Challenge for domain experts
However, current technologies offer cumbersome solutions along multiple dimensions. Some of this include, Interaction with messy naturally occurring data; Necessity for extensive programming; Necessity of exploiting various learning paradigms and techniques; and Extensive experimental exploration for model selection, feature selection, parameter tuning due to the lack of theoretical evidence about the effectiveness of various models.High-level goal and implied directions
DeLBP workshop aims at highlighting the issues and challenges that arise for having a declarative data driven problem-solving paradigm. This paradigm facilitates and simplifies the design and the development of intelligent real world applications that consider learning from data and reasoning based on knowledge. It highlights the challenges in making machine learning accessible to various domain experts and application programmers.
Conventional programming languages have not been primarily designed to offer help for the above-mentioned challenges. To Achieve the DeLBP goals there is a need to go beyond designing tools for classic machine learning new innovative abstractions and enriching the existing solutions and frameworks with the capabilities in:
Specifying the requirements of the application at a high abstraction level; Exploiting the expert knowledge in learning; Dealing with uncertainty in data and knowledge in various layers of the application program; Using representations that support flexible relational feature engineering; Using representations that support flexible reasoning and structure learning; Ability to reuse, combining and chaining models and perform flexible inference on complex models or pipelines of decision making; Integrating a range of learning and inference algorithms; Closing the loop of moving from data to knowledge and exploiting knowledge to generate data; and finally having a unified programming environment to design application programs.
Related communities
Over the last few years the research community has tried to address these problems from multiple perspectives, most notably various approaches based on Probabilistic programming (PP), Logical Programming (LP), Constrained Conditional models (CCM) and other integrated paradigms such as Probabilistic Logical Programming (PLP) and Statistical relational learning (SRL).
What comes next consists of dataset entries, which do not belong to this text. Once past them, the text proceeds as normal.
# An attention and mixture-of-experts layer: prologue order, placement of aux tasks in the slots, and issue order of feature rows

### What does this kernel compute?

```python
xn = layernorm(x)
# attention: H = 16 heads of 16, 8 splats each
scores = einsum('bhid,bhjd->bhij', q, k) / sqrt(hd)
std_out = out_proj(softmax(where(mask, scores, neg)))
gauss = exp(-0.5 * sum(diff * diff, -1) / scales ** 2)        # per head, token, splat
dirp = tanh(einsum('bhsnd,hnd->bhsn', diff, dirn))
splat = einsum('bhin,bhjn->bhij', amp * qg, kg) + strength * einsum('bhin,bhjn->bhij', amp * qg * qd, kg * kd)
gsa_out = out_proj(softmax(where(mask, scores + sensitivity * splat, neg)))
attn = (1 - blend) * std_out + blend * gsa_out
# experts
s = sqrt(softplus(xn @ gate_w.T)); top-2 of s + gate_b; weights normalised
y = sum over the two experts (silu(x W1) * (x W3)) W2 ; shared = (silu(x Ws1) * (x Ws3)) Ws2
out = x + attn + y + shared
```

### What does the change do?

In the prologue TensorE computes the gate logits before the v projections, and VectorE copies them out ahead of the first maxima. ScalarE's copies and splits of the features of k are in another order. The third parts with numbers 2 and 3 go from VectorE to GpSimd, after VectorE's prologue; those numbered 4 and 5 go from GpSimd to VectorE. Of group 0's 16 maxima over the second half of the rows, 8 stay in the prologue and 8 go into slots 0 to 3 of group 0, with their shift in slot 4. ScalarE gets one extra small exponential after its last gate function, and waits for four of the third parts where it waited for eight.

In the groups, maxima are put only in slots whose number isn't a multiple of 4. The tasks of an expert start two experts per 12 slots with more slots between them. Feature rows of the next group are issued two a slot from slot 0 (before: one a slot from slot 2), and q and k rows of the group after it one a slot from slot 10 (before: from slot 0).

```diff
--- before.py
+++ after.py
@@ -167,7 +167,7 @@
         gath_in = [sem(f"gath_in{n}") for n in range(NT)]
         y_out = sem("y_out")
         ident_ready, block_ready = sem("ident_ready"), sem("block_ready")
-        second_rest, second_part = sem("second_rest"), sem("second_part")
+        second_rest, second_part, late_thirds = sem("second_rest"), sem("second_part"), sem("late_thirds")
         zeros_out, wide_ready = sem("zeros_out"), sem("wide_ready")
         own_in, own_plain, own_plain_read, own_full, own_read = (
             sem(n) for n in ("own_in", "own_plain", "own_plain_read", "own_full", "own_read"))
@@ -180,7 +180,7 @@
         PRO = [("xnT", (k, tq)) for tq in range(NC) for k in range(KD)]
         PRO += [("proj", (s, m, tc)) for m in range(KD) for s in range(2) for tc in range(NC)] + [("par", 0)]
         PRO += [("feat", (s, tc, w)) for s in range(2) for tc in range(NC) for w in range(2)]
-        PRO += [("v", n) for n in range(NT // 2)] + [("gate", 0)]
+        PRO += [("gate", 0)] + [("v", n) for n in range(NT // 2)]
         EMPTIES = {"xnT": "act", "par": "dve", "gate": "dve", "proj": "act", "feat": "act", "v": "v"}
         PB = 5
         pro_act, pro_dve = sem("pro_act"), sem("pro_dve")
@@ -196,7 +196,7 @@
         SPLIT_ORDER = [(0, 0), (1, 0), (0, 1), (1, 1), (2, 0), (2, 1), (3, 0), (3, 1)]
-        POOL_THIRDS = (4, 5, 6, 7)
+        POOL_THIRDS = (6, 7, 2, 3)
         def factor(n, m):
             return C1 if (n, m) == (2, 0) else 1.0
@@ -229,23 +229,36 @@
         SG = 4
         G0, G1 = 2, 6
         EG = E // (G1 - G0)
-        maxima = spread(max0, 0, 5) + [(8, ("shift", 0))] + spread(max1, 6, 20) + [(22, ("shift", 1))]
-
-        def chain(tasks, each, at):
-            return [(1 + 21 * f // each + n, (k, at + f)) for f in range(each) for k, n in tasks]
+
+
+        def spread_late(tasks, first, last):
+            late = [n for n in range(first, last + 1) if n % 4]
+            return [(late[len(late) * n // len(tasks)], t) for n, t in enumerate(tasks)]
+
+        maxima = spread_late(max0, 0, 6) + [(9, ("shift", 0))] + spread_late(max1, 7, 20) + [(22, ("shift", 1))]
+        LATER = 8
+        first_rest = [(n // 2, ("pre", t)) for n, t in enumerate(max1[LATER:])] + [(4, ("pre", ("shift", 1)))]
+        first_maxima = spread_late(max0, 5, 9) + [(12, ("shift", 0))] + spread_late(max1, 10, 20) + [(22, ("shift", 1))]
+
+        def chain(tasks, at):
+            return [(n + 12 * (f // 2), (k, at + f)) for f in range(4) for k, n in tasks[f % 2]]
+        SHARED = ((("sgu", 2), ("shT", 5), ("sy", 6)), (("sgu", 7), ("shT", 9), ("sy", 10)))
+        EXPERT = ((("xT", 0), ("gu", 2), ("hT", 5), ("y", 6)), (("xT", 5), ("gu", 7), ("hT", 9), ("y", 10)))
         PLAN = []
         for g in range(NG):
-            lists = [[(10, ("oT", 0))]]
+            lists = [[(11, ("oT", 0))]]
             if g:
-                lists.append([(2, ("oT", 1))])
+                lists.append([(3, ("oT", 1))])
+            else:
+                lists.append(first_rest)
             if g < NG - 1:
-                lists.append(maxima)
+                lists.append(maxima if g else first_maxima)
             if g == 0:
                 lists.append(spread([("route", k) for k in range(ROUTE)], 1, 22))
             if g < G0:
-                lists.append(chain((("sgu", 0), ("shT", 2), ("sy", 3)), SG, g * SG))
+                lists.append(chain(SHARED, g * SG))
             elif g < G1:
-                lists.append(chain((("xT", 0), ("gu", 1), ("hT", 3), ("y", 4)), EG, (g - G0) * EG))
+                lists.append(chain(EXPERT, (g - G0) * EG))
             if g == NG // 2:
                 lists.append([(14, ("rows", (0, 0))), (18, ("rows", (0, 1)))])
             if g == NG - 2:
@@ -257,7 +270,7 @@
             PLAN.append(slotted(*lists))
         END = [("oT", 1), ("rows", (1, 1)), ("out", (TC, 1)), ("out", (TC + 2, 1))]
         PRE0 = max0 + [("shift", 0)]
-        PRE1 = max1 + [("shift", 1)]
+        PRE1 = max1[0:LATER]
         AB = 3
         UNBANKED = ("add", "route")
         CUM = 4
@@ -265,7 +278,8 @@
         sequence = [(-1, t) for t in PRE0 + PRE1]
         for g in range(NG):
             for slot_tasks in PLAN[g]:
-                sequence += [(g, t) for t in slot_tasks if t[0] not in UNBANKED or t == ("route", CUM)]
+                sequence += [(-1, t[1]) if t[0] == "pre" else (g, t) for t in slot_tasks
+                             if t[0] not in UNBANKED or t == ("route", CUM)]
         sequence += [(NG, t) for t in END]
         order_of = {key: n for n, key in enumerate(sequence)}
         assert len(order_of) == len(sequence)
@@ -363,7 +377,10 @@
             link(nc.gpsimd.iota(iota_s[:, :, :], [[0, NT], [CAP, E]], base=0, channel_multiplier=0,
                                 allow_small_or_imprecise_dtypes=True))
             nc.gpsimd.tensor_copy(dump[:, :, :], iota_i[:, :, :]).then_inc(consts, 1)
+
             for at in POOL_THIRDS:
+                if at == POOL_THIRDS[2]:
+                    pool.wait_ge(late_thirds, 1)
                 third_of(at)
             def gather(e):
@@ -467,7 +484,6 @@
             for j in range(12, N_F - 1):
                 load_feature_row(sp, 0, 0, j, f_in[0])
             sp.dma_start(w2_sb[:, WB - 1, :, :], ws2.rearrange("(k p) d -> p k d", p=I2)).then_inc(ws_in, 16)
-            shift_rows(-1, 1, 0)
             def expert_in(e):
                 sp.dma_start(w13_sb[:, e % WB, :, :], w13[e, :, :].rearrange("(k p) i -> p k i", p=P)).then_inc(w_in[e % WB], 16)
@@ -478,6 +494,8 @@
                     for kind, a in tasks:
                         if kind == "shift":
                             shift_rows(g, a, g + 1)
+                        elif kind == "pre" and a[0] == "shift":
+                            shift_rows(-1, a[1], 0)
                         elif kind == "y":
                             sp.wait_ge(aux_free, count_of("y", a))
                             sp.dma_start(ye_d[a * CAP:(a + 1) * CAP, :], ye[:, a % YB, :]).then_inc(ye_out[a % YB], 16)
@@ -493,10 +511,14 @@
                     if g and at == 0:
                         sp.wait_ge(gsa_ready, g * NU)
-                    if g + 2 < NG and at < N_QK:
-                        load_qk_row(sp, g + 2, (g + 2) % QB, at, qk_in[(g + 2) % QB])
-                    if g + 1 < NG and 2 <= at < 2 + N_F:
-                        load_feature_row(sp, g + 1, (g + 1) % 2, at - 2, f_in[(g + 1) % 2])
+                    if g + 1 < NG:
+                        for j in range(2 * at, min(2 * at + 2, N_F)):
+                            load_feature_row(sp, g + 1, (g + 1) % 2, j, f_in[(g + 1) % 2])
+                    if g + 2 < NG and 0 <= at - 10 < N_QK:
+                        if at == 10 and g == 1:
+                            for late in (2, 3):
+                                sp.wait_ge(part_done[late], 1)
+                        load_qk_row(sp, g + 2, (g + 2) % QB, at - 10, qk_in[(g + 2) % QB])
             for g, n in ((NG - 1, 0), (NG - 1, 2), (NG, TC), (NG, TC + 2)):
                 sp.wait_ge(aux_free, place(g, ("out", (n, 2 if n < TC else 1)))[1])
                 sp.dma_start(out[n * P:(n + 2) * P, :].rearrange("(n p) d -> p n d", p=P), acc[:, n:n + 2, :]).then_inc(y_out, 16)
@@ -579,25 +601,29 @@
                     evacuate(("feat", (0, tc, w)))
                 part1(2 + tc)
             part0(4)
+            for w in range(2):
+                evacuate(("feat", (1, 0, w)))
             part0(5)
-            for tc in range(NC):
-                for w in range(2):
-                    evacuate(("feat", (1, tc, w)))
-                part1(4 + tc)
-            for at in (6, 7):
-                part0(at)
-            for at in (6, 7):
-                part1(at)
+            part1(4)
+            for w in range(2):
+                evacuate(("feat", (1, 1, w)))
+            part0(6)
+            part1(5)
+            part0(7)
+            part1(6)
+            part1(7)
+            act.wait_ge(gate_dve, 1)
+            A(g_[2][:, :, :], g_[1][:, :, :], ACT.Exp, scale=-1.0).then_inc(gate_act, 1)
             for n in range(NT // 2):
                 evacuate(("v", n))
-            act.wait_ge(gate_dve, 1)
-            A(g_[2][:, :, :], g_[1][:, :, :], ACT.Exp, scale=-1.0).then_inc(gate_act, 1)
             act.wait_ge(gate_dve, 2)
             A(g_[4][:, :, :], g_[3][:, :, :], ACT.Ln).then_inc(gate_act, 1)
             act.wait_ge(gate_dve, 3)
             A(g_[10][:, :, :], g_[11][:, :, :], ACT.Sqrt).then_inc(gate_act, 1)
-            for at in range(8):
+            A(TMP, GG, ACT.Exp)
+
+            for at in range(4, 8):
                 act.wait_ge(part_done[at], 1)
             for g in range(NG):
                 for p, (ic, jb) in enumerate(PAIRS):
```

These paradigms and related languages aim at learning over probabilistic structures and exploiting knowledge in learning. Moreover, in the recent years several Deep Learning tools have created easy to use abstractions for programming model configurations for deep architectures. We aim at motivating the need for further research toward a unified framework in this area based on the above mentioned key existing paradigms as well as other related research such as First-order query languages, database management systems (DBMS), deductive databases (DDB), hybrid optimization and deep architectures for learning from data and knowledge. We are interested in connecting these ideas towards developing a Declarative Learning Based Programming Paradigm and investigate the required type of languages, representations and computational models to support such a paradigm.Highlight
Though the theme of this workshop remains generic as in the past versions, we will aim at emphasizing on ideas and opinions regarding conceptual representations of deep learning architectures that connect various computational units to the semantics of declarative data and knowledge representations. We also encourage submissions on learning to learn programs.Topics Summary
The main research questions and topics of interest include the following existing topics in the context of an integrated learning based paradigm:- New programming abstractions and modularity levels towards a unified framework for (deep/structured) learning and reasoning,
- Frameworks/Computational models to combine learning and reasoning paradigms and exploit accomplishments in AI from various perspectives.
- Flexible use of structured and relational data from heterogeneous resources in learning.
- Data modeling (relational/graph-based databases) issues in such a new integrated framework for learning based on data and knowledge.
- Exploiting knowledge such as expert knowledge and common sense knowledge expressed via multiple formalisms, in learning.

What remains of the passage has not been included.